Il violino di Krylov sulle note di Mendelssohn
«È uno dei brani che mi accompagnano da una vita; mi misi a studiarlo quando avevo 11 anni, presto ho iniziato a suonarlo in pubblico, a 16 con Kitaenko a Mosca: fu trasmesso in radio in tutta la Russia, ma a quell’età non sei cosciente della rilevanza mediatica, mi piaceva suonare con Dimitri e adoravo la musica di Mendelssohn, per me quello era il massimo e non pensavo alla notorietà che mi avrebbe portato quel concerto». Sergej Krylov, reduce da una tournée in patria dove è atteso anche nei prossimi mesi con direttori del calibro di Spivakov, Gergiev e Termikanov torna stasera a confrontarsi col Concerto di Mendelssohn, uno dei più amati e popolari dell’intera letteratura violinistica; lo fa nella doppia veste di solista e direttore, alla guida del Pomeriggi Musicali.

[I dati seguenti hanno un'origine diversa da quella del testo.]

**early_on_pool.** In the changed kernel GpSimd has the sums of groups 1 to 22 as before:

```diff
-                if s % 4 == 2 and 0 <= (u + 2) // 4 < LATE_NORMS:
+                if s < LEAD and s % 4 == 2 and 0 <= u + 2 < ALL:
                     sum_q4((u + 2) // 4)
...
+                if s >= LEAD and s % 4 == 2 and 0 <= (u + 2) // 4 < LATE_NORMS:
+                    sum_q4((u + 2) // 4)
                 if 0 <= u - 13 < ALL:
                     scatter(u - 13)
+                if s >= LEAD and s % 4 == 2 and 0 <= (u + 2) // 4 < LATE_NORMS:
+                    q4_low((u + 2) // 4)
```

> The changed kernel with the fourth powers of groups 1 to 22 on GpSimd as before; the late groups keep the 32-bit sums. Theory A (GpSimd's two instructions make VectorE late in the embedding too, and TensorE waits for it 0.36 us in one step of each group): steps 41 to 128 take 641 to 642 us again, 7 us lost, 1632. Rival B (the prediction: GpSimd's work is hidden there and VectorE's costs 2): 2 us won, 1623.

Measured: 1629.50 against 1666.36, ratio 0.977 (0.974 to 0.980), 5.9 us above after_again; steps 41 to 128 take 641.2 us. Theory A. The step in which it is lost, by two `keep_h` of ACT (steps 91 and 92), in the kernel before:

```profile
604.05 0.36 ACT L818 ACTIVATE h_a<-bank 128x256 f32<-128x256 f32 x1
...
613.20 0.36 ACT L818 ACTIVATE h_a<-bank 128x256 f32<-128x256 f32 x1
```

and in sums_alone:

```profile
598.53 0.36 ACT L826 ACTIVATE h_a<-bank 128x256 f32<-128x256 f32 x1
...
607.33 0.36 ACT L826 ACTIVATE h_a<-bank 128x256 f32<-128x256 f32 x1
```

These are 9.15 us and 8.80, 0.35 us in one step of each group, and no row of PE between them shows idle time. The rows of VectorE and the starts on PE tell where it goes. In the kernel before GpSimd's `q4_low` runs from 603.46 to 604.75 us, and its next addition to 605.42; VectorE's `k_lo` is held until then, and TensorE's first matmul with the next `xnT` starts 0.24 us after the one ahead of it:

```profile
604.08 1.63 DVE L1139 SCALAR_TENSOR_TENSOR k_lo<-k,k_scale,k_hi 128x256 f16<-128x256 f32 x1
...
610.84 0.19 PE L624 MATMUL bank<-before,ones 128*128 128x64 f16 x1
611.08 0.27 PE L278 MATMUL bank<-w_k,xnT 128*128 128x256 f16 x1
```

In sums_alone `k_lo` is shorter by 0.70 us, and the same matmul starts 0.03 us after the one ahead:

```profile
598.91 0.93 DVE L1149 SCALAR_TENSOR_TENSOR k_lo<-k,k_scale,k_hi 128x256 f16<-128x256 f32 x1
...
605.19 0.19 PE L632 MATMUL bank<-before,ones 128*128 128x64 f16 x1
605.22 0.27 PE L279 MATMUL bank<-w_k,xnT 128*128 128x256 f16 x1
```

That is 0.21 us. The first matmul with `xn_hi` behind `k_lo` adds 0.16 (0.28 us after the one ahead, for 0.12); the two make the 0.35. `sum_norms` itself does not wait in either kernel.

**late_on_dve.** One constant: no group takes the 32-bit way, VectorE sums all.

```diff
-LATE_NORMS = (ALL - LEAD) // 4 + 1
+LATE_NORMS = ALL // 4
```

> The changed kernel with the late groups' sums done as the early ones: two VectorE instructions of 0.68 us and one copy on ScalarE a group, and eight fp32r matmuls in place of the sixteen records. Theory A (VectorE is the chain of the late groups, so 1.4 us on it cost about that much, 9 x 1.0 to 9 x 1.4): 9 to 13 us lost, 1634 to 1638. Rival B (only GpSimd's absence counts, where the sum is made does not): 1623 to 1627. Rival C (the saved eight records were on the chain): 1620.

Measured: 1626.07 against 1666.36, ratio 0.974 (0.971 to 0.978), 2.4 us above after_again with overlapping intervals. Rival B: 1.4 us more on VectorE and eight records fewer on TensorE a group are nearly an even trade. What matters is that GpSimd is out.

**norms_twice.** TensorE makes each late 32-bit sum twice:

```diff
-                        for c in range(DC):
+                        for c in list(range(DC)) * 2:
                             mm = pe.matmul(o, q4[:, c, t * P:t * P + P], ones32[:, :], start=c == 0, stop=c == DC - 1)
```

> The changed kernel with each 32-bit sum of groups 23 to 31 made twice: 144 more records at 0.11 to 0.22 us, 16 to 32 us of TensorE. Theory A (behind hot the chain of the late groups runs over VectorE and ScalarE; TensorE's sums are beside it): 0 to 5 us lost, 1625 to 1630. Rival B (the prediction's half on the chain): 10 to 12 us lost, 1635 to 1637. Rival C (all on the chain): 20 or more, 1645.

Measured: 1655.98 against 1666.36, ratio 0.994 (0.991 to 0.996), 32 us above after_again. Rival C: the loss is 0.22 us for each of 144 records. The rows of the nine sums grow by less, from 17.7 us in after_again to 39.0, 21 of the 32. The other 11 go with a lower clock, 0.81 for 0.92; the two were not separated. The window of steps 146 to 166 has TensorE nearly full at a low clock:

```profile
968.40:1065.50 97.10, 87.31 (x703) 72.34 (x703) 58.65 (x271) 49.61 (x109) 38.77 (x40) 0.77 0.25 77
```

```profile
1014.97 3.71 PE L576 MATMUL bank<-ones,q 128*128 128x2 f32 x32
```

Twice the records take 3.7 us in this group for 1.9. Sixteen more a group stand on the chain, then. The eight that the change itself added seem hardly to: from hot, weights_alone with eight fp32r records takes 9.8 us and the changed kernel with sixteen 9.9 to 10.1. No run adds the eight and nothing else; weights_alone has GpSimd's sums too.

«Non è facile abbinare queste due dimensioni in un brano dove il violino è chiamato a suonare quasi sempre, dalla prima pagina fino al virtuosistico finale, interamente percorso da ricami e arabeschi». Mendelssohn infatti rinuncia alla canonica esposizione con la sola orchestra cui segue l’entrata del solista: qui il violino intona subito il suo canto su un tremulo appena accennato dagli altri archi: «Un inizio splendido, la prima pagina è il momento che mi è sempre piaciuto di più di tutto il concerto; mi aveva stregato quando avevo 11 anni e mi conquista ogni volta che lo risuono ora, a 48. Ma non mi chieda perché, non glielo saprei spiegare: è bello e basta; o forse è talmente bello che non c’è nulla da aggiungere, se non l’invito ad ascoltarlo».
La stessa «non spiegazione» ricorre sulla collocazione del Concerto: Mendelssohn è detto il Mozart dell’Ottocento, il più classico dei romantici, «qui la struttura è decisamente classica, ma la musica è assolutamente romantica; non è spiegabile a parole, è proprio la fattura melodica a trasportarci in un mondo che non è più quello del classicismo viennese».
Due ore prima di suonare e dirigere (anche la sinfonia «Italiana»), Krylov dialogherà con il pubblico nella nostra lingua; il virtuoso moscovita parla infatti un perfetto italiano: «Mio padre fu uno dei primi liutai russi a specializzarsi in Italia; non avevo ancora dieci anni quando si trasferì a Cremona e noi con lui. Sarà anche per quello che ho deciso di dedicarmi al violino. Ho usato uno Stradivari, ma oggi suono un violino che mi ha costruito papà e per me è il massimo».